The database approach
A database is a computer-based system to record and maintain information about anything of significance to an organisation. Modern databases almost always store their contents in structures called tables like the example below.
Imagine a case where we want to store facts about employees in a company. Such facts could include their name, address, date of birth, and salary. A table looks very much like a spreadsheet page with different employees as the rows, and the facts (e.g. their names) as columns. The table must have a name, and this one could be called EMP (short for employee).

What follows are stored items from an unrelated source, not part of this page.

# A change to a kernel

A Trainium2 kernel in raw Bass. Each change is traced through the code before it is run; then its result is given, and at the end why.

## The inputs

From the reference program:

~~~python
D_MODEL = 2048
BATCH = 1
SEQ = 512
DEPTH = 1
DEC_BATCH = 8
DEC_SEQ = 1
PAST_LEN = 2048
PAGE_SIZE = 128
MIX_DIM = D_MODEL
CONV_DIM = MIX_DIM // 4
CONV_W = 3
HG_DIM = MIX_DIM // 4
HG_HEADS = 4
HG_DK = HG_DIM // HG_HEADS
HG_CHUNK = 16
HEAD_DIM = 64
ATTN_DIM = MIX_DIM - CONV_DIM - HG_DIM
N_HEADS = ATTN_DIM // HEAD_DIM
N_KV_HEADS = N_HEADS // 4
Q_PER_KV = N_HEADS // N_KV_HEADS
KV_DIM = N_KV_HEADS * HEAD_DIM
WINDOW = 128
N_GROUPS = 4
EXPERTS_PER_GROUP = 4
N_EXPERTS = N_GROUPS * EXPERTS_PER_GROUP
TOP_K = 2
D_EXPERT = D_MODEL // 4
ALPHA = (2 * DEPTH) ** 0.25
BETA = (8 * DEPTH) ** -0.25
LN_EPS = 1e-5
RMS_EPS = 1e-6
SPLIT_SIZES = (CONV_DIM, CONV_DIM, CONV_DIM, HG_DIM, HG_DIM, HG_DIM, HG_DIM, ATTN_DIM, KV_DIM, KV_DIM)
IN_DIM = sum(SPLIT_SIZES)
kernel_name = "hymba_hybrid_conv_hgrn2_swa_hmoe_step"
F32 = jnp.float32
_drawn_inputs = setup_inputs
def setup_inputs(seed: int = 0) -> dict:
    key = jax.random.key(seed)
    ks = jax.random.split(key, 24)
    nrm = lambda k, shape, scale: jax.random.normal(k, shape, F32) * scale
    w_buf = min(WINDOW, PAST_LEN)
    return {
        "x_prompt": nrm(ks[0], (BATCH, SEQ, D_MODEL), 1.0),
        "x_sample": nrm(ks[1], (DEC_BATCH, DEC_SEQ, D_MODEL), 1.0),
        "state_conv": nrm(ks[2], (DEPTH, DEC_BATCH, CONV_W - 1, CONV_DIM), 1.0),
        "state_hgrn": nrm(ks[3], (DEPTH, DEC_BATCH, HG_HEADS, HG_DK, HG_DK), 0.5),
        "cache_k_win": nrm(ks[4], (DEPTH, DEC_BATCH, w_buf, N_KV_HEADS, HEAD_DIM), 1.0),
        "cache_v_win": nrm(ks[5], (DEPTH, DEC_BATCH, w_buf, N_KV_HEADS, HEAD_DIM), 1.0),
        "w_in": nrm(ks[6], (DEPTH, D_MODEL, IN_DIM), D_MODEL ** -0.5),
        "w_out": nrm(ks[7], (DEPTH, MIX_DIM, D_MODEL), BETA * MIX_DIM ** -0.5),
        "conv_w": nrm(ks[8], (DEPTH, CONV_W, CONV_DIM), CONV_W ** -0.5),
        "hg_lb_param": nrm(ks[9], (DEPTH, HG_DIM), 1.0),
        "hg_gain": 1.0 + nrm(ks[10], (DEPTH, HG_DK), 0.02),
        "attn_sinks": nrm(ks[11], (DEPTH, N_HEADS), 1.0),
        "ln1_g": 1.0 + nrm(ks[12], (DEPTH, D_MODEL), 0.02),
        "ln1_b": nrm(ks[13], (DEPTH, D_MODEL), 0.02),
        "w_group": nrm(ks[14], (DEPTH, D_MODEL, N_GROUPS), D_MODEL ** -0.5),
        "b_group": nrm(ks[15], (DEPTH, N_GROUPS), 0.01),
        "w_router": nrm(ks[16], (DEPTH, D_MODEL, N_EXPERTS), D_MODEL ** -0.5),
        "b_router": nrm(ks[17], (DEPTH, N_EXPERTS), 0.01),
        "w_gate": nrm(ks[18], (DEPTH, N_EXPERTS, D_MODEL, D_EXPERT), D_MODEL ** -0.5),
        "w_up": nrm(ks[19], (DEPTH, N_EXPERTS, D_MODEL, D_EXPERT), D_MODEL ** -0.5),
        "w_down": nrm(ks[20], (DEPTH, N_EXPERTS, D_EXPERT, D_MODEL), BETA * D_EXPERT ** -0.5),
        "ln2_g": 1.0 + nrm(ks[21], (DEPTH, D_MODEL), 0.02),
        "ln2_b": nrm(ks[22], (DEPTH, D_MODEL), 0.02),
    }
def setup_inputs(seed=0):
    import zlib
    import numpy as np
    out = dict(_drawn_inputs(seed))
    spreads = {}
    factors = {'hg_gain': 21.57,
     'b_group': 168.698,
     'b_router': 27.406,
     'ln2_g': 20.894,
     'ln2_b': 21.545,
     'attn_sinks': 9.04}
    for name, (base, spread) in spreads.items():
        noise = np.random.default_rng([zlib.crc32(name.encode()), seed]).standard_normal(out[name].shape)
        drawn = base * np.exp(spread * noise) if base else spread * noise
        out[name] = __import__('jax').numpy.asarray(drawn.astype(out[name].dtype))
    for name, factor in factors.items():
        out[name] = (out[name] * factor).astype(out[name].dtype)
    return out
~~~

Name | Address | Date of Birth | Salary |
---|---|---|---|
Jim Smith | 1 Apple Lane | 1/3/1991 | 11000 |
Jon Greg | 5 Pear St | 7/9/1992 | 13000 |
Bob Roberts | 2 Plum Road | 3/2/1990 | 12000 |
The database contains two types of information:
-
The schema is the structure of data including the names of tables and columns. The schema defines the container in which real data is stored.
-
Data are the "facts" that are stored in the databases tables. The schema defines the rules that the data must obey.
From this information the schema would define that EMP has four components, "NAME", "ADDRESS", "DOB", "SALARY". As designers we can name the columns however we like, but making them meaningful helps. In addition to the name, we want to try and make sure that people don't accidentally store a name in the DOB column, or some other silly error. Protecting the database against bad data is one of the most important database design steps, and is what much of this course is about. From what we know about the facts, we can say things like:
-
NAME is a string, and needs to hold at least 12 characters.
-
ADDRESS is a string, and needs to hold at least 12 characters.
-
DOB is a date... The company forbids people over 100 years old or younger than 18 years old working for them.
-
SALARY is a number. It must be greater than zero. These rules are called constraints and can be enforced by the database management system (DBMS).
Constraints are identified during the design phase of a database schema. The more constraints there are, the harder it is to enter poor quality data.